Prompt: Copy exactly the lines of the material below, starting with the first and including the line that holds "## The edit".

Records to process:
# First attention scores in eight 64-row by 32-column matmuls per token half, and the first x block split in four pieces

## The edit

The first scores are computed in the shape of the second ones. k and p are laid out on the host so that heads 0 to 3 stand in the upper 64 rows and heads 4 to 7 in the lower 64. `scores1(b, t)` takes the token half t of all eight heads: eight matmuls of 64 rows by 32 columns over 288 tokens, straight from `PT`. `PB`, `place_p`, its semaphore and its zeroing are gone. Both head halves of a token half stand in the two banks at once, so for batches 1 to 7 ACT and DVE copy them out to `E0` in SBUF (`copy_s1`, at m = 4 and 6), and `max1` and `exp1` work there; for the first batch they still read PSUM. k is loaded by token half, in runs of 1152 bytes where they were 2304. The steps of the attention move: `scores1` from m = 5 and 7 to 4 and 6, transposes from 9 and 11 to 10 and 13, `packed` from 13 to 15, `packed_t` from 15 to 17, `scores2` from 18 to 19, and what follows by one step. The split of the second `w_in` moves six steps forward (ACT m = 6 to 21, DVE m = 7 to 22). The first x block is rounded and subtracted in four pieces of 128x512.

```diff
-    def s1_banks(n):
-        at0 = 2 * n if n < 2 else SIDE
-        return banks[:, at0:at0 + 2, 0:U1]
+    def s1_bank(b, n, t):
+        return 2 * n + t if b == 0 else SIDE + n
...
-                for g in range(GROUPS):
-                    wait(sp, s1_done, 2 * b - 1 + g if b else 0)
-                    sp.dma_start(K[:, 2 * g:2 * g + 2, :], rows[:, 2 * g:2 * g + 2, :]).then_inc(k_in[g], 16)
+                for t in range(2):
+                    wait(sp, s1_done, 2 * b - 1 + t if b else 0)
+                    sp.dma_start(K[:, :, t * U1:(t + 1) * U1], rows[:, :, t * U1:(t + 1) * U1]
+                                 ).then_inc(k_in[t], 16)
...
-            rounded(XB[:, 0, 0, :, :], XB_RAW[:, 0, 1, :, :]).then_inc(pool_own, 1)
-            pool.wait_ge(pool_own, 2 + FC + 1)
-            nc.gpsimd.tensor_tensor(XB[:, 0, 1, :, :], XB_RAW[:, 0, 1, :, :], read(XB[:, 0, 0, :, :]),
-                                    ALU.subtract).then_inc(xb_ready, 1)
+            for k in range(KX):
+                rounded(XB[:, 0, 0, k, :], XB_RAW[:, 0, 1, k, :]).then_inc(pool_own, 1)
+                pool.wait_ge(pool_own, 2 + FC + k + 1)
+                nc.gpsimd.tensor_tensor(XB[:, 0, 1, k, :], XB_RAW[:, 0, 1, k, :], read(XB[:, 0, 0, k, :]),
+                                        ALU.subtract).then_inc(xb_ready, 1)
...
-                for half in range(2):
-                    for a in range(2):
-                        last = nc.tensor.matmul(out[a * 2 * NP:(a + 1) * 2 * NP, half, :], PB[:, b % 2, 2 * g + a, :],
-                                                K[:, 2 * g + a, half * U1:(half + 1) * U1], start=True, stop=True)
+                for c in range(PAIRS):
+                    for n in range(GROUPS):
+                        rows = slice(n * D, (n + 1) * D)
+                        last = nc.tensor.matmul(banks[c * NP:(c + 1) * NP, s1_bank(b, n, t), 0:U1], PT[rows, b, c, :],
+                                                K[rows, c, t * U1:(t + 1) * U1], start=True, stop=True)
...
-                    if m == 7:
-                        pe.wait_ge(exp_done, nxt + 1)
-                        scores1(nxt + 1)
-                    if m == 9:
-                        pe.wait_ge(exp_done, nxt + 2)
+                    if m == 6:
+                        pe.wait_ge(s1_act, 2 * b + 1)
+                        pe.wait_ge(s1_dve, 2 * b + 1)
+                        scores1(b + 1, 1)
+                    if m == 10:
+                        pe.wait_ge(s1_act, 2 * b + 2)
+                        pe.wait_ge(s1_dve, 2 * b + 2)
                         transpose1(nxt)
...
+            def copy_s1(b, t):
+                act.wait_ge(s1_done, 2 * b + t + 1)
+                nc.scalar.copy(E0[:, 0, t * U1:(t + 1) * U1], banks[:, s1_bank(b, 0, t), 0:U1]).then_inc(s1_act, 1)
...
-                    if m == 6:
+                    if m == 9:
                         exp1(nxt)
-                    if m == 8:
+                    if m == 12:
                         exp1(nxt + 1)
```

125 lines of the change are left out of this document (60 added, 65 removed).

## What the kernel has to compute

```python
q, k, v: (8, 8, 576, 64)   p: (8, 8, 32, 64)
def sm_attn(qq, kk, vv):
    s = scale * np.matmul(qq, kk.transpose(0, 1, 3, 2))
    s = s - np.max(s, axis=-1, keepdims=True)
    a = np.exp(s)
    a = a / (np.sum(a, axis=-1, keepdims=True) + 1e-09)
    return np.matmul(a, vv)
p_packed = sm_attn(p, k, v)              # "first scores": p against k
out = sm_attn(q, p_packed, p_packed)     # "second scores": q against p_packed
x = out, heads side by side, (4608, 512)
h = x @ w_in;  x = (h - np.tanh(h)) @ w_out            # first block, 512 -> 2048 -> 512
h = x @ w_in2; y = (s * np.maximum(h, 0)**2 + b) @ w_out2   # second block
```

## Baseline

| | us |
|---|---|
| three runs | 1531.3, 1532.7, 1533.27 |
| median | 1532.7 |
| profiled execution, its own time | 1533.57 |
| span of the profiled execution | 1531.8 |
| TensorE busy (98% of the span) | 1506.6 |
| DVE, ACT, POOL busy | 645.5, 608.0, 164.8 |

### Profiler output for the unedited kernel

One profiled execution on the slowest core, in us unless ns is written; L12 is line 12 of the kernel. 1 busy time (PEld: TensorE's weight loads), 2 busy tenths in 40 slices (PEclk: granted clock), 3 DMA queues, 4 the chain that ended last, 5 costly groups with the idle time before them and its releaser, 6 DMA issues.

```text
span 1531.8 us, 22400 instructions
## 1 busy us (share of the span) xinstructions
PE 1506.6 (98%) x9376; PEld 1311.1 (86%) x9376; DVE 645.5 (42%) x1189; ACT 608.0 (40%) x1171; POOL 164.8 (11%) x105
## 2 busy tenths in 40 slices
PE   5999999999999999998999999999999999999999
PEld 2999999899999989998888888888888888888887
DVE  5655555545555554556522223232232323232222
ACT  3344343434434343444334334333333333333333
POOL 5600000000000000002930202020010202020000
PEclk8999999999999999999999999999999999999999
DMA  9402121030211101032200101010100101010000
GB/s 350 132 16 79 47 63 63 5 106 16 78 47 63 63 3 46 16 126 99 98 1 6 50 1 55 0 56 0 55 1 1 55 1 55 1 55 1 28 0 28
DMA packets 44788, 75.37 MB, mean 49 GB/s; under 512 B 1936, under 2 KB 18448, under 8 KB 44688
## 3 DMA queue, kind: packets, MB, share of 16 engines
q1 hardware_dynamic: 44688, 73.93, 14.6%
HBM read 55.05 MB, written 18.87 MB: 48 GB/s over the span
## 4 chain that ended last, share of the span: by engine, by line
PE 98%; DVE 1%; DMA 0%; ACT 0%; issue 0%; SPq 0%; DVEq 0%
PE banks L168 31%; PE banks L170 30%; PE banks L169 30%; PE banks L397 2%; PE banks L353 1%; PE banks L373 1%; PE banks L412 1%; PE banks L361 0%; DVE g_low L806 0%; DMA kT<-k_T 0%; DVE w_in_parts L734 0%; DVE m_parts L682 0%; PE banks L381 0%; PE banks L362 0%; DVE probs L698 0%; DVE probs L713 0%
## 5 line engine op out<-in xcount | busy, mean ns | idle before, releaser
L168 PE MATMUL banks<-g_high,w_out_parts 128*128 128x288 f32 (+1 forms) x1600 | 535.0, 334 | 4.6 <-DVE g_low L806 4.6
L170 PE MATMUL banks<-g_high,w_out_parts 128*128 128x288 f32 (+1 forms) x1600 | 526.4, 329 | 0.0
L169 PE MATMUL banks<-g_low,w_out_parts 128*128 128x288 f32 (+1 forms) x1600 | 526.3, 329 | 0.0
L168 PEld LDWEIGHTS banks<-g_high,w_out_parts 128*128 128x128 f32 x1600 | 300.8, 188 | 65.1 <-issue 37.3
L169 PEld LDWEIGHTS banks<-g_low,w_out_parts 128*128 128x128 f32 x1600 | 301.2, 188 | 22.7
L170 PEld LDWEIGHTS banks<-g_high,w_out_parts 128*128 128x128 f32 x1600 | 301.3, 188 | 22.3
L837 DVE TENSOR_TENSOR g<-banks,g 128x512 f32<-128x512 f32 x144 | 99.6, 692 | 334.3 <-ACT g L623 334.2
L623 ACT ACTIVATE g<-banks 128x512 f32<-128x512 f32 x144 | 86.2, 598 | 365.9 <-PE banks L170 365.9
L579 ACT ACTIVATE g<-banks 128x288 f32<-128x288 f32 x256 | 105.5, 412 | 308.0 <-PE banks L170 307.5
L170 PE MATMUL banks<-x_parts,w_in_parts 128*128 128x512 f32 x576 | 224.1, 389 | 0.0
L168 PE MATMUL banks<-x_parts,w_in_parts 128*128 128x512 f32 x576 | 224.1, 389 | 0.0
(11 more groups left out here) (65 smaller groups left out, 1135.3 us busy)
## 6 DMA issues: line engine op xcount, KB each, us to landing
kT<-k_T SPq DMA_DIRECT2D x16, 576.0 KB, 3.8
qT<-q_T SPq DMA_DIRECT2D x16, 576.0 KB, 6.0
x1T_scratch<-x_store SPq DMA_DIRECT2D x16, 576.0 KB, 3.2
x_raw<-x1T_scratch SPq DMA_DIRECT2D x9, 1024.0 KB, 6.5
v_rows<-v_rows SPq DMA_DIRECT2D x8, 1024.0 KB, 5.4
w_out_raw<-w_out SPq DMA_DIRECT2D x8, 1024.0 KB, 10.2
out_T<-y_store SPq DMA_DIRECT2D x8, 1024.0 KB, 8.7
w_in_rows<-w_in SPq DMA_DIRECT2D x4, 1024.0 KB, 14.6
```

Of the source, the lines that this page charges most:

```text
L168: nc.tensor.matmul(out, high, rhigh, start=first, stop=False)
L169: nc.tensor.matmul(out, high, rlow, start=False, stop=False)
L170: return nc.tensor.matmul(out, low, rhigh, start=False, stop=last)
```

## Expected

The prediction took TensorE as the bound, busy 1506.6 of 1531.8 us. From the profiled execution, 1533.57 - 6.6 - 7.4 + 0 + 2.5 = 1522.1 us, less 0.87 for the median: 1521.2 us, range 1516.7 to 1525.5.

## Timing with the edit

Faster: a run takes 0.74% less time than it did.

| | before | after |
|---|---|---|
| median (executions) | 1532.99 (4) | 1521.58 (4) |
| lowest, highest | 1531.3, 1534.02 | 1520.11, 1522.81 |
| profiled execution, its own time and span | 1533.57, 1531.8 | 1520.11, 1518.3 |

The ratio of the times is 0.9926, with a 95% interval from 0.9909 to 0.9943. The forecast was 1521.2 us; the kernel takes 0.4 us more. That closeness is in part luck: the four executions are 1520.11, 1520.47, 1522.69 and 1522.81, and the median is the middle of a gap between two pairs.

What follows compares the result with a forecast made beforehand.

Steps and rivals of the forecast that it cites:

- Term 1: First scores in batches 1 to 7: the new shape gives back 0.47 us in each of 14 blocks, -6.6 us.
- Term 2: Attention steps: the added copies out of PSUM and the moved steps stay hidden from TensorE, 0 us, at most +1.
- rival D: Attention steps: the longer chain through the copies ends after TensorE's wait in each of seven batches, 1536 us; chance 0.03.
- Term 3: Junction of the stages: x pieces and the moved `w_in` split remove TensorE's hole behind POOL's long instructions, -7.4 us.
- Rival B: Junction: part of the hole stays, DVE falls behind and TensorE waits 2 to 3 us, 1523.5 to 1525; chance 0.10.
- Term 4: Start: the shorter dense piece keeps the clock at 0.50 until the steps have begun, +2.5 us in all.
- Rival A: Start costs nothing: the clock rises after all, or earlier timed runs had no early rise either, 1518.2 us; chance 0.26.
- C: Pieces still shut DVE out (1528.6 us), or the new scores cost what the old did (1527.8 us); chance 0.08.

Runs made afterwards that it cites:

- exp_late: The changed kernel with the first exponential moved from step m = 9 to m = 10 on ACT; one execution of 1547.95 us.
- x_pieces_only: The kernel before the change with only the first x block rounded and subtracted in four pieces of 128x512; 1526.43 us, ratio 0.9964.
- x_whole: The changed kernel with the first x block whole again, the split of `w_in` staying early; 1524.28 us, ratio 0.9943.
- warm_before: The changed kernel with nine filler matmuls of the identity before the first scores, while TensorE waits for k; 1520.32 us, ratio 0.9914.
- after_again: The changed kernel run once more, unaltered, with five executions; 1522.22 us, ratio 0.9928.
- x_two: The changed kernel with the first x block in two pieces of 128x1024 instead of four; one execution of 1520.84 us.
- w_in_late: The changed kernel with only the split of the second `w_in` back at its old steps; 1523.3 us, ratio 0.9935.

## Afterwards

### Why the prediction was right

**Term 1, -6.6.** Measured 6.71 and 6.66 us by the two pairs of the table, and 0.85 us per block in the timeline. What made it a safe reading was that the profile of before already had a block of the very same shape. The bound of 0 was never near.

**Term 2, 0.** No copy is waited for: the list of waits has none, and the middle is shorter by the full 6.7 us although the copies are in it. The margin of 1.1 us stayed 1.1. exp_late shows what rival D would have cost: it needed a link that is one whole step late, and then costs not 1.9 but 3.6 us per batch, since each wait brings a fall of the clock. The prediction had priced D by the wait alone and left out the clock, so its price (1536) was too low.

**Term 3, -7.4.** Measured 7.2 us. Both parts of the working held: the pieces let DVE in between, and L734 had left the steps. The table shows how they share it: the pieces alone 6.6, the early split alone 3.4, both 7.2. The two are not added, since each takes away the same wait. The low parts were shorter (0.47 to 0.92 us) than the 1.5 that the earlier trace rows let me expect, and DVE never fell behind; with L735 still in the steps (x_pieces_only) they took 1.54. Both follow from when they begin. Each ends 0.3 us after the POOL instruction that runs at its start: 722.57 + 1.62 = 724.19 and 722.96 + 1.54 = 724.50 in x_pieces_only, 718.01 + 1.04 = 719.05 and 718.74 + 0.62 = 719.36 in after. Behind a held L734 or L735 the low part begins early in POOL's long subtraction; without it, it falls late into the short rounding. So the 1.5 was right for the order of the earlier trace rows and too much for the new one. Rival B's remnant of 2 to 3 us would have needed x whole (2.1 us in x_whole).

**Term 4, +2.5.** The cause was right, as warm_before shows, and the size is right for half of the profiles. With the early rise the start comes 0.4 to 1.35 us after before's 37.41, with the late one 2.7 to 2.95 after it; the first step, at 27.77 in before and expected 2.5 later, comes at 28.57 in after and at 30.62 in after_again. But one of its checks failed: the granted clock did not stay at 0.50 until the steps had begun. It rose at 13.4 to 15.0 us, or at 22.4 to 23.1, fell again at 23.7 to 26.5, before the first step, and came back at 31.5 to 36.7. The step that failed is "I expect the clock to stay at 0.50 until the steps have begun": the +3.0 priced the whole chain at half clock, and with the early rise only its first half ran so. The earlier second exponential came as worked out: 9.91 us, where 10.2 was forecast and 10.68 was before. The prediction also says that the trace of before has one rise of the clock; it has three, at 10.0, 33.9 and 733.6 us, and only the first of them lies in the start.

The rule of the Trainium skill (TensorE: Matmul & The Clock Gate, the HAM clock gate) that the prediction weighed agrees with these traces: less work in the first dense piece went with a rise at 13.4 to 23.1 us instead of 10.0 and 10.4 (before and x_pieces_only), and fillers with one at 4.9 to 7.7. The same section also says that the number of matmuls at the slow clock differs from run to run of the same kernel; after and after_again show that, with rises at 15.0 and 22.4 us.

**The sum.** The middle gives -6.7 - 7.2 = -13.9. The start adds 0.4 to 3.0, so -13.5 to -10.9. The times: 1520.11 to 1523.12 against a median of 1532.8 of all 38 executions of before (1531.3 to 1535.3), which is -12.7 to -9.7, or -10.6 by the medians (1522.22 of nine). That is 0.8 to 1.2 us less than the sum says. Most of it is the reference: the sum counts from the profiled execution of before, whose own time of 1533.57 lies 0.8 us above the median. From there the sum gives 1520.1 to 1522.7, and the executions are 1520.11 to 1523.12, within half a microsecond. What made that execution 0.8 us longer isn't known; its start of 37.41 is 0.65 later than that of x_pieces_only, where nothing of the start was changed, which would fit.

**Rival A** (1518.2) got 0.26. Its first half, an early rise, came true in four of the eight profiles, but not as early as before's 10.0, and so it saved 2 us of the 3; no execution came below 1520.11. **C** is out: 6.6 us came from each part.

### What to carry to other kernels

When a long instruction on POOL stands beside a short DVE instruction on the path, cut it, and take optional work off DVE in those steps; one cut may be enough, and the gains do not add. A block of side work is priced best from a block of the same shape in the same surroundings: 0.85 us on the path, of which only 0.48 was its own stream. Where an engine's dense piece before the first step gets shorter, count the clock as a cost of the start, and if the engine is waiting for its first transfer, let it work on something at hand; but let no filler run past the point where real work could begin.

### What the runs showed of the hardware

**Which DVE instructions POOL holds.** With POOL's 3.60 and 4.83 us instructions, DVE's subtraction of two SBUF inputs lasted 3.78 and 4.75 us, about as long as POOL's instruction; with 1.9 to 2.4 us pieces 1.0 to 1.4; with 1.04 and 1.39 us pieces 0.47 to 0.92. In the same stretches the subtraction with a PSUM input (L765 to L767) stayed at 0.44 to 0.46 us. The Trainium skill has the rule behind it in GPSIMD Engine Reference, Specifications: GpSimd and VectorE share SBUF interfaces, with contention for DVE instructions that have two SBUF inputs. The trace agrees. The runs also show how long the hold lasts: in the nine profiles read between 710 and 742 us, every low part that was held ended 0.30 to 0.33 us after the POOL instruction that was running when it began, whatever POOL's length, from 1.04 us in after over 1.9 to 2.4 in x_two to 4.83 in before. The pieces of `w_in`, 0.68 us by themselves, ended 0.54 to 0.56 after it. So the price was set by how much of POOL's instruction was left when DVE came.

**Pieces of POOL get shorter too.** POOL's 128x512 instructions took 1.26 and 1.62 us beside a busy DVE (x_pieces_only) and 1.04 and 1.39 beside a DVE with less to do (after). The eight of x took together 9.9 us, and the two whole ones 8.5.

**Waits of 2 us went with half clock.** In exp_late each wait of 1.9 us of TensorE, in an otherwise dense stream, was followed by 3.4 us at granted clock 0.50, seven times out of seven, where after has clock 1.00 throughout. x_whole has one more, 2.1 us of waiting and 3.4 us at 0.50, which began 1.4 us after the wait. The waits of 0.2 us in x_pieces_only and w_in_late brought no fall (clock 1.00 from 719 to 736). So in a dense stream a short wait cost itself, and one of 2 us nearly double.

Result for this exercise:
# First attention scores in eight 64-row by 32-column matmuls per token half, and the first x block split in four pieces

## The edit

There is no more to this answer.